Engineers finding uses for ultra-thin semiconductor lasers in medical, consumer fields

(Nanowerk News) A new type of ultra-thin semiconductor laser under development at The University of Texas at Arlington can be integrated with mainstream electronics on the same silicon substrate with increased capacity and energy efficiency.
Weidong Zhou, an electrical engineering professor at UTA, will use a three-year, $600,000 grant from the U.S. Army Research Office to build upon advances made through previous grants he has received for printed photonic crystals and silicon "lab-on-a-chip" technology. Yuze "Alice" Sun, an assistant professor of electrical engineering at UTA, is co-principal investigator.
Weidong Zhou, University of Texas at Arlington
This is Weidong Zhou, UTA electrical engineering professor.
"Big companies like IBM and Intel are using this technology for high-performance computing centers," Zhou said. "The big push now is for the next big thing: smaller, faster, and less and less power consumption."
Zhou also has recently received a three-year, $935,000 grant from the Air Force Office of Scientific Research to explore extreme energy efficiency lasers, in collaboration with Professors Shanhui Fan at Stanford and Xiuling Li at the University of Illinois Urbana-Champaign.
The projects point to an increasingly important role The University of Texas at Arlington is playing in the world of lasers and how they work on semiconductors.
Zhou is a Fellow of the International Society for Optical Engineering. He holds three issued patents related to this technology and has more than 270 journal publications and conference presentations. He joined UTA in 2004 after a brief career in industry.
A paper, entitled, "Printed Large-Area Single-Mode Photonic Crystal Bandedge Surface-Emitting Lasers on Silicon", was published online last month in Nature's Scientific Reports. It outlined Zhou's findings from related research supported by the National Science Foundation, the Air Force Office of Scientific Research and the Army Research Office.
His previous research led to innovations that removed roadblocks to putting optical technology on a silicon chip.
Specifically, Zhou developed a membrane laser less than one micron thick that is compatible with planar Complementary Metal Oxide Silicon platforms, which are the building blocks for all electronics and can be easily integrated with current platforms. The key innovation is the integration of certain compound semiconductor material with a silicon photonic crystal cavity, which allows a laser to be built directly on a silicon chip next to other electrical components. This leads to higher speed and higher efficiency.
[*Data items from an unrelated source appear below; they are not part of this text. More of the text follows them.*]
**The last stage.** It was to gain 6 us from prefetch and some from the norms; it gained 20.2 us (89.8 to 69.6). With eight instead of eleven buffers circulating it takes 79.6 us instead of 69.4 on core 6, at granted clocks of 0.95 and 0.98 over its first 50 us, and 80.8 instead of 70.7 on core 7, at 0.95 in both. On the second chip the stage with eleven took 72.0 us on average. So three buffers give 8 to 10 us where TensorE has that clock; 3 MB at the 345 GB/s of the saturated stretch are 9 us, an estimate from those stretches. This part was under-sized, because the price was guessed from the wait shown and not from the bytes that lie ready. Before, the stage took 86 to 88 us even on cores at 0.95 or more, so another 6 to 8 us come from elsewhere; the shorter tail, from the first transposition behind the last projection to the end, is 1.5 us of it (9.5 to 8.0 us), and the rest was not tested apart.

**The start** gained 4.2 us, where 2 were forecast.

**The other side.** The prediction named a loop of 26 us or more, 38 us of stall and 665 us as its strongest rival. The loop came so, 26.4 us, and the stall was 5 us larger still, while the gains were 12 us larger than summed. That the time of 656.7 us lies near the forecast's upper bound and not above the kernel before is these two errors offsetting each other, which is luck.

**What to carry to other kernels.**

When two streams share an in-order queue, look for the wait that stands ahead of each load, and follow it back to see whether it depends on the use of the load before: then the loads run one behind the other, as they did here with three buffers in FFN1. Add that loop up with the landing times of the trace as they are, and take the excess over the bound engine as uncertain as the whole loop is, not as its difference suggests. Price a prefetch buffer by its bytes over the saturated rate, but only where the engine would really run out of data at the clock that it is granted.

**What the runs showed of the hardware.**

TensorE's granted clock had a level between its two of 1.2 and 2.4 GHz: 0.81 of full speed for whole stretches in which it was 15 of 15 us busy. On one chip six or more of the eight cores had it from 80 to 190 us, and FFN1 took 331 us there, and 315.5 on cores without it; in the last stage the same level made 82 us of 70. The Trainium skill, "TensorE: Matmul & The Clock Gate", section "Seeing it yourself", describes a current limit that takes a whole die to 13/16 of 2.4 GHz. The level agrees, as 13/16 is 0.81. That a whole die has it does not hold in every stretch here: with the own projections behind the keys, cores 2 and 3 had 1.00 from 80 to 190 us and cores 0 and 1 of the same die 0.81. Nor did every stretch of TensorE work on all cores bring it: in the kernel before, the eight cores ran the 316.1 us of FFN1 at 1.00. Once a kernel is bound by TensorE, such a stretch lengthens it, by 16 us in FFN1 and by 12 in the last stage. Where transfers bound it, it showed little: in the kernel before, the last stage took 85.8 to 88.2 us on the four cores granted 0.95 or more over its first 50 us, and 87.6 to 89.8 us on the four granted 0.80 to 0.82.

The first application of Zhou's laser is in computers and data centers where higher bandwidth and transfer rates at lower energy outputs are prized. Zhou's group is actively pursuing various innovative membrane laser architectures for extreme energy efficient computing and communication systems. Zhou and collaborators will use his new grant to continue innovations in high-performance membrane lasers, including the one reported in Nature Photonics in 2012, entitled, "Transfer printing stacked nanomembrane lasers on silicon."
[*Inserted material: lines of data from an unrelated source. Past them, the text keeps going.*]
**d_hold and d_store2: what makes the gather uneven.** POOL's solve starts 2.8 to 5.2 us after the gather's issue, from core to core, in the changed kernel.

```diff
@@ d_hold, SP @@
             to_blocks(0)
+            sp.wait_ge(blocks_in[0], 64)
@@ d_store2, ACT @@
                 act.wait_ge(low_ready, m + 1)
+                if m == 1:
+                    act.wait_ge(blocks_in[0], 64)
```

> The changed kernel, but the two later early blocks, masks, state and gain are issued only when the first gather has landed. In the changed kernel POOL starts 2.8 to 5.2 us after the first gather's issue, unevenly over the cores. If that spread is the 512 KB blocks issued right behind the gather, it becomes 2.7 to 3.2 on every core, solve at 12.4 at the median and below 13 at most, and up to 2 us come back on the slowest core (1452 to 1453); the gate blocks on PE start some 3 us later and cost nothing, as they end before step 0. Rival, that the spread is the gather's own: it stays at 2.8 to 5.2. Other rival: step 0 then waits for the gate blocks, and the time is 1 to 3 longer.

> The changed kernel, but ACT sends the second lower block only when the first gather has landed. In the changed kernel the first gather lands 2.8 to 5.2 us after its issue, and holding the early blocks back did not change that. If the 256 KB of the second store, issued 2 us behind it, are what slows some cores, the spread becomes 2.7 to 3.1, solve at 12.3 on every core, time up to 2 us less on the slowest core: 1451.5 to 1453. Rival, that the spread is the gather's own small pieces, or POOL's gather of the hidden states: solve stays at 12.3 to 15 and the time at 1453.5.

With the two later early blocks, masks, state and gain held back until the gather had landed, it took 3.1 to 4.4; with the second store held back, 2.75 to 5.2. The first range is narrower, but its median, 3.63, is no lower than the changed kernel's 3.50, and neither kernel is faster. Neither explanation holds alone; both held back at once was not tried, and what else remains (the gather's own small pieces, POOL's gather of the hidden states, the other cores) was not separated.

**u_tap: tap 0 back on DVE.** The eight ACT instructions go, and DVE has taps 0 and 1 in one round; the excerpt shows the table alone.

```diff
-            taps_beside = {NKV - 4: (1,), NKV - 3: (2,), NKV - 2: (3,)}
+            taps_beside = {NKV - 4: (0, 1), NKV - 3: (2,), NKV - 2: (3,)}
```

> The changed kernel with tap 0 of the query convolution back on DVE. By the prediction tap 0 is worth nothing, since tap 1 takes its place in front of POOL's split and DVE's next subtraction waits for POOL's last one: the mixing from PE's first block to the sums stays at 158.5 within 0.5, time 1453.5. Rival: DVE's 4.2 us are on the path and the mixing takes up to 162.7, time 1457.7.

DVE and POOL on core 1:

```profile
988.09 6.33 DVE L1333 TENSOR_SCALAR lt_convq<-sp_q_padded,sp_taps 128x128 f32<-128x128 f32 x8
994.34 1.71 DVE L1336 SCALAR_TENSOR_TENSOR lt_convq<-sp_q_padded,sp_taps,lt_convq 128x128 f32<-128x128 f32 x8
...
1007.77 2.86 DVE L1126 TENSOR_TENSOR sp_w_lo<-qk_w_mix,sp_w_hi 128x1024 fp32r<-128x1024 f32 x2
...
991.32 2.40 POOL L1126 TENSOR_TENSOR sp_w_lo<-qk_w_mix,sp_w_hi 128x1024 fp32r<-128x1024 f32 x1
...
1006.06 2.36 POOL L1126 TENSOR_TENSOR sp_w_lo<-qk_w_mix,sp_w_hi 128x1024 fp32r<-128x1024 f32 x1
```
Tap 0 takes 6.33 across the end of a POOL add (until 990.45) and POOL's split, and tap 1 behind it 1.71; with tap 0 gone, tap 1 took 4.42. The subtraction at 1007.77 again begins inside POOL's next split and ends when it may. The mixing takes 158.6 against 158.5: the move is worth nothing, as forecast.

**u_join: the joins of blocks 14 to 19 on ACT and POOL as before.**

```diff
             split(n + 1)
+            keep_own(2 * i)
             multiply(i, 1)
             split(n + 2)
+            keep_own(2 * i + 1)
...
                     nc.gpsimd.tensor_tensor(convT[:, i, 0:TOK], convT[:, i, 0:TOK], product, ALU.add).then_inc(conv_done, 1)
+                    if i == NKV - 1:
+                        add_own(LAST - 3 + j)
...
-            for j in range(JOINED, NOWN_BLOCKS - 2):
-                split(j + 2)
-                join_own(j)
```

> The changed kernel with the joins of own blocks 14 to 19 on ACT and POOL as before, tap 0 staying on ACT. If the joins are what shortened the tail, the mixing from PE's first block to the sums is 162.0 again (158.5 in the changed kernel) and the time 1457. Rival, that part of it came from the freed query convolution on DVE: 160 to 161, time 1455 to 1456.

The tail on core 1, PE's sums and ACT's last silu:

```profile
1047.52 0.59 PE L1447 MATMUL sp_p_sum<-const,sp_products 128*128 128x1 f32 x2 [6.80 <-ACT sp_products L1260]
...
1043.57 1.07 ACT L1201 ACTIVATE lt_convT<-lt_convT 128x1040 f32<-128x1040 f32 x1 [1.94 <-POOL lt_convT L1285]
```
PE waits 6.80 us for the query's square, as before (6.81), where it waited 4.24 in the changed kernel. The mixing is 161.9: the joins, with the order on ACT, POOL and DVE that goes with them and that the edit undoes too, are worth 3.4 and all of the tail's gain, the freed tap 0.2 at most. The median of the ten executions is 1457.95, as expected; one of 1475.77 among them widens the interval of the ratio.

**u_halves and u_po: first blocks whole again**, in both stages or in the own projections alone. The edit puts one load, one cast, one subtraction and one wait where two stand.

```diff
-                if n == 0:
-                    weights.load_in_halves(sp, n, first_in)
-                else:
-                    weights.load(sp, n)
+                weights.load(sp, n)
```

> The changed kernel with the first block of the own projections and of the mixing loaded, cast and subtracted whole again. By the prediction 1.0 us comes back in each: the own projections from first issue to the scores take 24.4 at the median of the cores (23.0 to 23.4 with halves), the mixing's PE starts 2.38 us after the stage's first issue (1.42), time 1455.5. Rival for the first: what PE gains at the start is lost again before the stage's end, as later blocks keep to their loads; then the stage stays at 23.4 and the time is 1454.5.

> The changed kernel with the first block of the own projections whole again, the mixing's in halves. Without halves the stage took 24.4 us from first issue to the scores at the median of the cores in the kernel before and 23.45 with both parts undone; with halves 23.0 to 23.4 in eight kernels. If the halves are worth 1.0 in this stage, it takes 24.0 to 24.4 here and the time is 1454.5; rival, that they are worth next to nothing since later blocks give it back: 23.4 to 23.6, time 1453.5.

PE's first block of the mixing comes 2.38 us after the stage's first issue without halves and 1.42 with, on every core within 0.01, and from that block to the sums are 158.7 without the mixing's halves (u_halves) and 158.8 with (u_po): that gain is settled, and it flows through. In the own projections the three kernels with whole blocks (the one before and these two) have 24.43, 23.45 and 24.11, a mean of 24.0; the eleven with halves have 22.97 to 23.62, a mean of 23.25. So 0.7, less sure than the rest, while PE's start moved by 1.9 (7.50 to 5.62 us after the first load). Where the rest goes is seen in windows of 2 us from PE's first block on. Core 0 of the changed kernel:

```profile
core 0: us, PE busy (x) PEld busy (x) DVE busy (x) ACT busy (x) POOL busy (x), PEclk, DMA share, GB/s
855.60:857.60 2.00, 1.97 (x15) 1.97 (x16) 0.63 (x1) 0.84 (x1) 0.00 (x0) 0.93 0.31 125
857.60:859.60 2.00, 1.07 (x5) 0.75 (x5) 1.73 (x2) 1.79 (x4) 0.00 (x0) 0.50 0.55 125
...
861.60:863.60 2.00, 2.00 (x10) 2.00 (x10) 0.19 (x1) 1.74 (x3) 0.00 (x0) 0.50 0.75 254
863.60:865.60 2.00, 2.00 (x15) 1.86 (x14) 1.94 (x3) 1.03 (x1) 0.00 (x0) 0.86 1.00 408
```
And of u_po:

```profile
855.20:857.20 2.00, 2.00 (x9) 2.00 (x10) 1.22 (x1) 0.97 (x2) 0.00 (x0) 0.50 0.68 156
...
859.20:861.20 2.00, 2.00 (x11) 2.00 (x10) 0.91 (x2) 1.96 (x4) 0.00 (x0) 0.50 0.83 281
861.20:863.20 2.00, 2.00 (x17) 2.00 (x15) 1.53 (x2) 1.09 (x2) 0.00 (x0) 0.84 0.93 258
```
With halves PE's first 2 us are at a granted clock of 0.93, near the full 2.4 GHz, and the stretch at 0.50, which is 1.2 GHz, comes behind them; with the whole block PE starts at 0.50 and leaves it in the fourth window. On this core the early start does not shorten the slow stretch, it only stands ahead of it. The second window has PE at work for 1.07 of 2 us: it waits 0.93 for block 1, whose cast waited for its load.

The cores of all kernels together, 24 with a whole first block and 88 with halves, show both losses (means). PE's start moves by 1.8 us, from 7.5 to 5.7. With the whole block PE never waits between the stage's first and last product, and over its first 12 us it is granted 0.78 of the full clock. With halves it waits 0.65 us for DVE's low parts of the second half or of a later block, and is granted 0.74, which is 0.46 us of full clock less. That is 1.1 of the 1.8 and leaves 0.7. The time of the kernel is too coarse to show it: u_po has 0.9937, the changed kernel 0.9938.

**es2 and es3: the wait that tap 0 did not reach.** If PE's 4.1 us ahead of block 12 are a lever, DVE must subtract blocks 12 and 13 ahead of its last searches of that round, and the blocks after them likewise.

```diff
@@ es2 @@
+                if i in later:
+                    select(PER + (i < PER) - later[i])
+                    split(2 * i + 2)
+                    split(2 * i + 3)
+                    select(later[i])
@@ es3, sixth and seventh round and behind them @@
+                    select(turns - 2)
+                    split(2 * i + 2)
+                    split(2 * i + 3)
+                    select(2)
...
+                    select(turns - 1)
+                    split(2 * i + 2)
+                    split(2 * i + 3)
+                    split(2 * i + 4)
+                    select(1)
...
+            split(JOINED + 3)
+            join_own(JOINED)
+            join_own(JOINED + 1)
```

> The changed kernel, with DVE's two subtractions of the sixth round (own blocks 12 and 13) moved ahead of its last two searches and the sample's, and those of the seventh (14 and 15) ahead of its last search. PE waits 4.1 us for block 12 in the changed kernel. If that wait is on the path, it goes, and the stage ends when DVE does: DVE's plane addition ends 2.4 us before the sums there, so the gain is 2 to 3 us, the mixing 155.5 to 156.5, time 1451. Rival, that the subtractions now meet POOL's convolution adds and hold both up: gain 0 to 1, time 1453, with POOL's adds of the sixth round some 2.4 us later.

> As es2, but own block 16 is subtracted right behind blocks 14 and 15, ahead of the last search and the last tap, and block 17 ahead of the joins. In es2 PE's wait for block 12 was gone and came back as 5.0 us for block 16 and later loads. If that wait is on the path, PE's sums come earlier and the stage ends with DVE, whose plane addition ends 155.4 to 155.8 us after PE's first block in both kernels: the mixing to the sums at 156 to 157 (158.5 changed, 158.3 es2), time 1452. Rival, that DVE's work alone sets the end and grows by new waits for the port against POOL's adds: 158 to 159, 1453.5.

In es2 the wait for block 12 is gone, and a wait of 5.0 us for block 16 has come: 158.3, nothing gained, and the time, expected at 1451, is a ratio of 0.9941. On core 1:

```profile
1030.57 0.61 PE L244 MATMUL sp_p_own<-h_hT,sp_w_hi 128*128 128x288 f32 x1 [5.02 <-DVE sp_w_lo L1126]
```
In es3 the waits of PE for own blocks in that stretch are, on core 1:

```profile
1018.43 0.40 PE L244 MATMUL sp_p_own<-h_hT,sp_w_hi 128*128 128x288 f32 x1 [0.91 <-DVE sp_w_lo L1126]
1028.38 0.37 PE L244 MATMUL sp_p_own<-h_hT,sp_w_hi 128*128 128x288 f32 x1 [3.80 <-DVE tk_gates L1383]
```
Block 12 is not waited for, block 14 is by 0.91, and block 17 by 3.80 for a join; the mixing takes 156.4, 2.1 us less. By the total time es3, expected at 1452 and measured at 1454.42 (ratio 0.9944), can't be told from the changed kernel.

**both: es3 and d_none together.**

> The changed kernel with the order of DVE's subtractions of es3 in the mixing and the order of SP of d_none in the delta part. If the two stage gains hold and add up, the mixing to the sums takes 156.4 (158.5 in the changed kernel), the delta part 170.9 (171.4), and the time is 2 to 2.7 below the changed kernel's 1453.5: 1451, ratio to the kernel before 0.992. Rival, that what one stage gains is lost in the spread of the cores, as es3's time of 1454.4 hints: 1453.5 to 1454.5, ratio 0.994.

"We are looking for devices and components to be integrated on a chip," Zhou said. "As we address electrical injection, integration with other devices on the chip and increased power capabilities, we can begin to apply this technology to products in the medical field or in the consumer arena. These applications could include portable electronics, sensing and imaging equipment, bio applications and wearable electronics."